* _Records to use_

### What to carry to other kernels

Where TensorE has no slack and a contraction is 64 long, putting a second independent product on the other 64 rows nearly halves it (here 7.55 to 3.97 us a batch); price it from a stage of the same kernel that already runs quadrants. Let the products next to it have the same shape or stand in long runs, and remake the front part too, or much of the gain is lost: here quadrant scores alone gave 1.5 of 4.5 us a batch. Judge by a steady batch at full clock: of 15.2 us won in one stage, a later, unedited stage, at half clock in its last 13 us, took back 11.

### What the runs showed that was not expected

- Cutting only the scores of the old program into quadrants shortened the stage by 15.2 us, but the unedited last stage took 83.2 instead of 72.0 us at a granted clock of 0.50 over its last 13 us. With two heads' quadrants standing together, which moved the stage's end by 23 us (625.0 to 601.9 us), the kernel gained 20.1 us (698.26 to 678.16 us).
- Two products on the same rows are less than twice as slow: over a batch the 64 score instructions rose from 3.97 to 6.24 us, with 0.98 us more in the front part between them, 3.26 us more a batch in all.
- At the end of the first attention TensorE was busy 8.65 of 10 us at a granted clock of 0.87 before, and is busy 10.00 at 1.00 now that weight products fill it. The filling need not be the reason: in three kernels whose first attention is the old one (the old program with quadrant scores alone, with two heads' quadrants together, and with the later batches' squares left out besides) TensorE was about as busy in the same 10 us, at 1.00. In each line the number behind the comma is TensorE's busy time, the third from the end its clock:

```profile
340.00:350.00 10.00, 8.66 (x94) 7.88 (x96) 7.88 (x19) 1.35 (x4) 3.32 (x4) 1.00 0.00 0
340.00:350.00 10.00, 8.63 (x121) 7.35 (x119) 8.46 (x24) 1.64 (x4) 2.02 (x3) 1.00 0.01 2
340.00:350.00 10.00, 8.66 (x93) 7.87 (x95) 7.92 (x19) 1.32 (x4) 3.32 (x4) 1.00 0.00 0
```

* _Try it_
Reproduce word for word only the first line of the listing above and each line after it through the line with "- Cutting only".

* _Solution to the problem_
### What to carry to other kernels

Where TensorE has no slack and a contraction is 64 long, putting a second independent product on the other 64 rows nearly halves it (here 7.55 to 3.97 us a batch); price it from a stage of the same kernel that already runs quadrants. Let the products next to it have the same shape or stand in long runs, and remake the front part too, or much of the gain is lost: here quadrant scores alone gave 1.5 of 4.5 us a batch. Judge by a steady batch at full clock: of 15.2 us won in one stage, a later, unedited stage, at half clock in its last 13 us, took back 11.

### What the runs showed that was not expected

- Cutting only the scores of the old program into quadrants shortened the stage by 15.2 us, but the unedited last stage took 83.2 instead of 72.0 us at a granted clock of 0.50 over its last 13 us. With two heads' quadrants standing together, which moved the stage's end by 23 us (625.0 to 601.9 us), the kernel gained 20.1 us (698.26 to 678.16 us).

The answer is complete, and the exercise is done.